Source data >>
··········

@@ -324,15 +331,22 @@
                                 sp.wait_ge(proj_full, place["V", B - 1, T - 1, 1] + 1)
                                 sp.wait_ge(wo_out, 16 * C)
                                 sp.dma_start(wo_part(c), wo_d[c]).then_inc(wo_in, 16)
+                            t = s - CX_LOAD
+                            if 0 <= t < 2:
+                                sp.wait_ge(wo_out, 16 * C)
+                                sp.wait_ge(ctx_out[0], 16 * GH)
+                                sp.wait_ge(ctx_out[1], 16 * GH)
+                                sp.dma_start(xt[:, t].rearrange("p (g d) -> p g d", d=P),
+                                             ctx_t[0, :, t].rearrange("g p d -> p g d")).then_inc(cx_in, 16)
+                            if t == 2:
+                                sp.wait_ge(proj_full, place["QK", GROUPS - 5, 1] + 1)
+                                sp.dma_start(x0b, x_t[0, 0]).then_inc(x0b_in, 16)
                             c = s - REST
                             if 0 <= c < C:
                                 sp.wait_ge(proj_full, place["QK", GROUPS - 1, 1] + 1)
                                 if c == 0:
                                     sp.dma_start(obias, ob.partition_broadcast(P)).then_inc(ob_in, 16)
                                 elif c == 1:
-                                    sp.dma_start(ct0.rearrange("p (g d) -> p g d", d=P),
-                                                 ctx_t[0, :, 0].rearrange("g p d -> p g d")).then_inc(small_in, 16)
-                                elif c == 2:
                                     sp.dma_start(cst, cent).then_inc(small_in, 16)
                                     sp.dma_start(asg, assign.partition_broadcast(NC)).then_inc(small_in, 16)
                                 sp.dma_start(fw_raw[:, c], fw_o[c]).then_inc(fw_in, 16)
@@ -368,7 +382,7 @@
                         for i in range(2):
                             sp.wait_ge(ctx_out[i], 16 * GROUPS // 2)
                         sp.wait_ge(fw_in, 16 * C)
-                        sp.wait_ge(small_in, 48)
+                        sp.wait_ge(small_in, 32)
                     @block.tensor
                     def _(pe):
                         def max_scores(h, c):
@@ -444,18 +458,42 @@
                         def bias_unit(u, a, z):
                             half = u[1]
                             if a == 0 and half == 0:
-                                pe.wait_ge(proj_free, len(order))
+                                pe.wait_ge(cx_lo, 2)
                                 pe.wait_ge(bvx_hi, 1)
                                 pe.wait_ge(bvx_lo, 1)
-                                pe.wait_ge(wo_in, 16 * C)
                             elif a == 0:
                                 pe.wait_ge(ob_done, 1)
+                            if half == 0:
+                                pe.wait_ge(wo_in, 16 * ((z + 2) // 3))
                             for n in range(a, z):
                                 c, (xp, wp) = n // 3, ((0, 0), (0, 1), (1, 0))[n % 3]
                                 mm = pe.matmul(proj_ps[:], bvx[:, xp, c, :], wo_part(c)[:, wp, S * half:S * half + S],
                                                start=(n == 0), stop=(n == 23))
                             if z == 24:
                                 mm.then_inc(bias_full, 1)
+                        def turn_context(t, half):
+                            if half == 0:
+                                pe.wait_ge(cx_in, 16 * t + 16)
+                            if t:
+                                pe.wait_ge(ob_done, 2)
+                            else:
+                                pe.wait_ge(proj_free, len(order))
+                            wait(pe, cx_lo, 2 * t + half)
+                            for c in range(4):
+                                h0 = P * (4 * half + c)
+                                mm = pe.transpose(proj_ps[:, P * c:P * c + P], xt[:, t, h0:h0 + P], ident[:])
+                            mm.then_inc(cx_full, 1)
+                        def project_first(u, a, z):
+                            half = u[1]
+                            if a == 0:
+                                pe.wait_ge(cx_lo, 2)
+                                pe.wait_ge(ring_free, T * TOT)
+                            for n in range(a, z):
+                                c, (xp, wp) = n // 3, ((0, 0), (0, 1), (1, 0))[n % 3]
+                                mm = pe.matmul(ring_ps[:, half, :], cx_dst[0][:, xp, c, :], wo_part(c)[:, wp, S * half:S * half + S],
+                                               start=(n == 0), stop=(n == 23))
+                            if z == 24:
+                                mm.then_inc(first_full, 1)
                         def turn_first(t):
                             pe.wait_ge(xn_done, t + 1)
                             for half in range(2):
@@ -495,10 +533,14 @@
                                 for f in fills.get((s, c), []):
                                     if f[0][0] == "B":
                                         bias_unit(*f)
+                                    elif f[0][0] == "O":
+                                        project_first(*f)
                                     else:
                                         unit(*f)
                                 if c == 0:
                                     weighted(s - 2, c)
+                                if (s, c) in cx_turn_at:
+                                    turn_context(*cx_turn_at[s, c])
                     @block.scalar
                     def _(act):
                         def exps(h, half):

··········

PROBLEM STATEMENT >> Copy out every entry exactly.

SOLUTION >>
@@ -324,15 +331,22 @@
                                 sp.wait_ge(proj_full, place["V", B - 1, T - 1, 1] + 1)
                                 sp.wait_ge(wo_out, 16 * C)
                                 sp.dma_start(wo_part(c), wo_d[c]).then_inc(wo_in, 16)
+                            t = s - CX_LOAD
+                            if 0 <= t < 2:
+                                sp.wait_ge(wo_out, 16 * C)
+                                sp.wait_ge(ctx_out[0], 16 * GH)
+                                sp.wait_ge(ctx_out[1], 16 * GH)
+                                sp.dma_start(xt[:, t].rearrange("p (g d) -> p g d", d=P),
+                                             ctx_t[0, :, t].rearrange("g p d -> p g d")).then_inc(cx_in, 16)
+                            if t == 2:
+                                sp.wait_ge(proj_full, place["QK", GROUPS - 5, 1] + 1)
+                                sp.dma_start(x0b, x_t[0, 0]).then_inc(x0b_in, 16)
                             c = s - REST
                             if 0 <= c < C:
                                 sp.wait_ge(proj_full, place["QK", GROUPS - 1, 1] + 1)
                                 if c == 0:
                                     sp.dma_start(obias, ob.partition_broadcast(P)).then_inc(ob_in, 16)
                                 elif c == 1:
-                                    sp.dma_start(ct0.rearrange("p (g d) -> p g d", d=P),
-                                                 ctx_t[0, :, 0].rearrange("g p d -> p g d")).then_inc(small_in, 16)
-                                elif c == 2:
                                     sp.dma_start(cst, cent).then_inc(small_in, 16)
                                     sp.dma_start(asg, assign.partition_broadcast(NC)).then_inc(small_in, 16)
                                 sp.dma_start(fw_raw[:, c], fw_o[c]).then_inc(fw_in, 16)
@@ -368,7 +382,7 @@
                         for i in range(2):
                             sp.wait_ge(ctx_out[i], 16 * GROUPS // 2)
                         sp.wait_ge(fw_in, 16 * C)
-                        sp.wait_ge(small_in, 48)
+                        sp.wait_ge(small_in, 32)
                     @block.tensor
                     def _(pe):
                         def max_scores(h, c):
@@ -444,18 +458,42 @@
                         def bias_unit(u, a, z):
                             half = u[1]
                             if a == 0 and half == 0:
-                                pe.wait_ge(proj_free, len(order))
+                                pe.wait_ge(cx_lo, 2)
                                 pe.wait_ge(bvx_hi, 1)
                                 pe.wait_ge(bvx_lo, 1)
-                                pe.wait_ge(wo_in, 16 * C)
                             elif a == 0:
                                 pe.wait_ge(ob_done, 1)
+                            if half == 0:
+                                pe.wait_ge(wo_in, 16 * ((z + 2) // 3))
                             for n in range(a, z):
                                 c, (xp, wp) = n // 3, ((0, 0), (0, 1), (1, 0))[n % 3]
                                 mm = pe.matmul(proj_ps[:], bvx[:, xp, c, :], wo_part(c)[:, wp, S * half:S * half + S],
                                                start=(n == 0), stop=(n == 23))
                             if z == 24:
                                 mm.then_inc(bias_full, 1)
+                        def turn_context(t, half):
+                            if half == 0:
+                                pe.wait_ge(cx_in, 16 * t + 16)
+                            if t:
+                                pe.wait_ge(ob_done, 2)
+                            else:
+                                pe.wait_ge(proj_free, len(order))
+                            wait(pe, cx_lo, 2 * t + half)
+                            for c in range(4):
+                                h0 = P * (4 * half + c)
+                                mm = pe.transpose(proj_ps[:, P * c:P * c + P], xt[:, t, h0:h0 + P], ident[:])
+                            mm.then_inc(cx_full, 1)
+                        def project_first(u, a, z):
+                            half = u[1]
+                            if a == 0:
+                                pe.wait_ge(cx_lo, 2)
+                                pe.wait_ge(ring_free, T * TOT)
+                            for n in range(a, z):
+                                c, (xp, wp) = n // 3, ((0, 0), (0, 1), (1, 0))[n % 3]
+                                mm = pe.matmul(ring_ps[:, half, :], cx_dst[0][:, xp, c, :], wo_part(c)[:, wp, S * half:S * half + S],
+                                               start=(n == 0), stop=(n == 23))
+                            if z == 24:
+                                mm.then_inc(first_full, 1)
                         def turn_first(t):
                             pe.wait_ge(xn_done, t + 1)
                             for half in range(2):
@@ -495,10 +533,14 @@
                                 for f in fills.get((s, c), []):
                                     if f[0][0] == "B":
                                         bias_unit(*f)
+                                    elif f[0][0] == "O":
+                                        project_first(*f)
                                     else:
                                         unit(*f)
                                 if c == 0:
                                     weighted(s - 2, c)
+                                if (s, c) in cx_turn_at:
+                                    turn_context(*cx_turn_at[s, c])
                     @block.scalar
                     def _(act):
                         def exps(h, half):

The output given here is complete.